» What to work on
Go through the data and report each line that holds the string "start".

________________

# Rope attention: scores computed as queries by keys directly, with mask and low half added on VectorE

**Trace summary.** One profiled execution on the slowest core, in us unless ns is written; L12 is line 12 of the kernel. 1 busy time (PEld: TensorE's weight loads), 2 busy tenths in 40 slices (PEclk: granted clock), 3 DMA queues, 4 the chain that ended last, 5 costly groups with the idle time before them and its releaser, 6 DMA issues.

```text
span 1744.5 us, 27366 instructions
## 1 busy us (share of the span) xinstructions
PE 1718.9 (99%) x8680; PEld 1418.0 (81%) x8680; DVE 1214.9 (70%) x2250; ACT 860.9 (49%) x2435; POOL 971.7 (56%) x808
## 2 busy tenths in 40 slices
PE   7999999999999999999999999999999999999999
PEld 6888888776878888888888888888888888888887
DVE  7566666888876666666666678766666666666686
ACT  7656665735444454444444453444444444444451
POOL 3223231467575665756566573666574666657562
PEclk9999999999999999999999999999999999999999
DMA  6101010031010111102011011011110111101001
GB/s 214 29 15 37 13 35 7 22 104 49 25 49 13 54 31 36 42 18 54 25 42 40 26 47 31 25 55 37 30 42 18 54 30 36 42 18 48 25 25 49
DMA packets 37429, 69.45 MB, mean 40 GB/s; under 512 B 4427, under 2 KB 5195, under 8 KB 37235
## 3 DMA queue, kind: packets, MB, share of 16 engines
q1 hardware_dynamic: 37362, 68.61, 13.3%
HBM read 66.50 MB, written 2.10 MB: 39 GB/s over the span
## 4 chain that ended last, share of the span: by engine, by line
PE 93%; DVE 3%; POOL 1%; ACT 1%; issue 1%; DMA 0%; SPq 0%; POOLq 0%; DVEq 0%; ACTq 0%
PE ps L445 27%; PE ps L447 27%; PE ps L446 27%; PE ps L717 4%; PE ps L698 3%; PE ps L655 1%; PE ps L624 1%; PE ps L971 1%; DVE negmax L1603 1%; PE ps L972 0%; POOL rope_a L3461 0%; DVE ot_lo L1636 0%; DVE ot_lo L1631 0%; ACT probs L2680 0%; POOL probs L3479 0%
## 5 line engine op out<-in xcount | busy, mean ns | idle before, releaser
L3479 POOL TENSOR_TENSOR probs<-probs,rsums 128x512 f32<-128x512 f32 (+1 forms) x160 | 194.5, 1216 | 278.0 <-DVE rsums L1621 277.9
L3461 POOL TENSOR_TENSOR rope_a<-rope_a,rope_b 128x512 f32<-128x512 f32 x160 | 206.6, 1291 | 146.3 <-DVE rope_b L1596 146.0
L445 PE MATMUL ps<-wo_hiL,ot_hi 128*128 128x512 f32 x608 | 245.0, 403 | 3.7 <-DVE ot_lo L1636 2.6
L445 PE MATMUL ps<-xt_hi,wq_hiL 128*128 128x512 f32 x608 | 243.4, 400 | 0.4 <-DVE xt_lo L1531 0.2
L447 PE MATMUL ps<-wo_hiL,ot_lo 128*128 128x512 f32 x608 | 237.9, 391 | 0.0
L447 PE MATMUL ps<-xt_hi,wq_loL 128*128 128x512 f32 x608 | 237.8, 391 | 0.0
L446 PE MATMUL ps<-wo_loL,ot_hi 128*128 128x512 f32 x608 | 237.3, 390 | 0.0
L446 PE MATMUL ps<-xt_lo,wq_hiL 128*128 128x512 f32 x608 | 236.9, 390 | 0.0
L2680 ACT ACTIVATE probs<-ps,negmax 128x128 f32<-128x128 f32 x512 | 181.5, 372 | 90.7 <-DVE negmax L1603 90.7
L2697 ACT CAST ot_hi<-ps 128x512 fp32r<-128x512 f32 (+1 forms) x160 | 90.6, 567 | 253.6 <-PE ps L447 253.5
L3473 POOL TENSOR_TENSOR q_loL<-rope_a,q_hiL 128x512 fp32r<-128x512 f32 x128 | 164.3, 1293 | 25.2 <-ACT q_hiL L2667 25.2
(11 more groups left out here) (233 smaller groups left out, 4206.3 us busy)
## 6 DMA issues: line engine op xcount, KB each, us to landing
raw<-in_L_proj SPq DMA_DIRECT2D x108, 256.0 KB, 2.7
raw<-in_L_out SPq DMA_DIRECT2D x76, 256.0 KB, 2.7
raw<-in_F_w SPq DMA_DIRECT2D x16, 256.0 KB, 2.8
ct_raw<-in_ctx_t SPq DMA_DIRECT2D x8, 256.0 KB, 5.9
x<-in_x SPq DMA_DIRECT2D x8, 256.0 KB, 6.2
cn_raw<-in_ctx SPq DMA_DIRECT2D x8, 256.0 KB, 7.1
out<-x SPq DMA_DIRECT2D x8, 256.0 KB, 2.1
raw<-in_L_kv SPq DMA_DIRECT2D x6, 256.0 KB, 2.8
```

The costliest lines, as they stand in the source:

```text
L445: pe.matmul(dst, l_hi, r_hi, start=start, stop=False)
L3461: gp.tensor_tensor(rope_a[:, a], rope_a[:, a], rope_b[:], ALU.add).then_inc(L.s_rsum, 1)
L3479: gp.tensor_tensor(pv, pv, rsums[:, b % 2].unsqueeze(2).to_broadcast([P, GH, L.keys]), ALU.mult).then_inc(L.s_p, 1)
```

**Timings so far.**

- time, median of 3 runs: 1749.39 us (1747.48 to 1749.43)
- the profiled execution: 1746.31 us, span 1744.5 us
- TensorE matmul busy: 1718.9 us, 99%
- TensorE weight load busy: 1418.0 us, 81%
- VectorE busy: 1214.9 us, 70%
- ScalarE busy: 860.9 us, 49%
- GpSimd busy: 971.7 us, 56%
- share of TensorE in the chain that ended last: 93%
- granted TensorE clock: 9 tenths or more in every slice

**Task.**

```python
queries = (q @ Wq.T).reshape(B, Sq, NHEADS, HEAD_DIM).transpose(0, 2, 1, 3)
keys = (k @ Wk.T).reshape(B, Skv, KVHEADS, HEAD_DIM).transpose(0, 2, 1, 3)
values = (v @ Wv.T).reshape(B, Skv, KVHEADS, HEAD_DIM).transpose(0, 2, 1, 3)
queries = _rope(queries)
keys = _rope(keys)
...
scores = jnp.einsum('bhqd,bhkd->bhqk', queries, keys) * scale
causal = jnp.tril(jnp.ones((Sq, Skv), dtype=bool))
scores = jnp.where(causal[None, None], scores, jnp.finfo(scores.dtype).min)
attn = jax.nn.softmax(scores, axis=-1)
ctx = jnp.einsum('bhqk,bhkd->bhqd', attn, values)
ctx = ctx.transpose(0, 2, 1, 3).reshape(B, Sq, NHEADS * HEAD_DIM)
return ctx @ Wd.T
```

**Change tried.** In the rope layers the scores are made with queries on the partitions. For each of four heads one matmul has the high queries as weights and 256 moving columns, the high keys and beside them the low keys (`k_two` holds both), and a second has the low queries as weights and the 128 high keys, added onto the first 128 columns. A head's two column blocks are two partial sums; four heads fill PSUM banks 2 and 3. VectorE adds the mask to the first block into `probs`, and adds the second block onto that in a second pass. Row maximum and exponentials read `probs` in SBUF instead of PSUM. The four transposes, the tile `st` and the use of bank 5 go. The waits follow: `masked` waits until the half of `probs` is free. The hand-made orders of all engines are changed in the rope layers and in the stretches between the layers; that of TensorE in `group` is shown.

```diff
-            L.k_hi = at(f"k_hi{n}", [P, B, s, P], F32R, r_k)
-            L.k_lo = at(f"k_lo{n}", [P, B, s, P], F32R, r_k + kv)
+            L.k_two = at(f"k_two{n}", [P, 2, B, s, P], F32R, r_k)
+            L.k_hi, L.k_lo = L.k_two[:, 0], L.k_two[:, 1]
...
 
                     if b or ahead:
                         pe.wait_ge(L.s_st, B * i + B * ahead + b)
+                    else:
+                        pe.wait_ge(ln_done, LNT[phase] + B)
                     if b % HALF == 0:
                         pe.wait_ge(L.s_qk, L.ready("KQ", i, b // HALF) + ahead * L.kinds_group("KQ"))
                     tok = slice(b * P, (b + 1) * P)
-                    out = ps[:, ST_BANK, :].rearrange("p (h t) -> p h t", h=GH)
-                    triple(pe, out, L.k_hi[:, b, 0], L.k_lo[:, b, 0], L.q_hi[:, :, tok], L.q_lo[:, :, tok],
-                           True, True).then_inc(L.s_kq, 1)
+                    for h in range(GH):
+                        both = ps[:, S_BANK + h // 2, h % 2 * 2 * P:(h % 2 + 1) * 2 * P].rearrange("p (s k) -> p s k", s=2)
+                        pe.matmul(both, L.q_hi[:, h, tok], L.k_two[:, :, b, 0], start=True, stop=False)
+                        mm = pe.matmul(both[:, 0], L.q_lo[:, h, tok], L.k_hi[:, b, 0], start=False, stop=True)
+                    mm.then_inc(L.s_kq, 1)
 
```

________________

» Worked solution
L445: pe.matmul(dst, l_hi, r_hi, start=start, stop=False)
+                        pe.matmul(both, L.q_hi[:, h, tok], L.k_two[:, :, b, 0], start=True, stop=False)
+                        mm = pe.matmul(both[:, 0], L.q_lo[:, h, tok], L.k_hi[:, b, 0], start=False, stop=True)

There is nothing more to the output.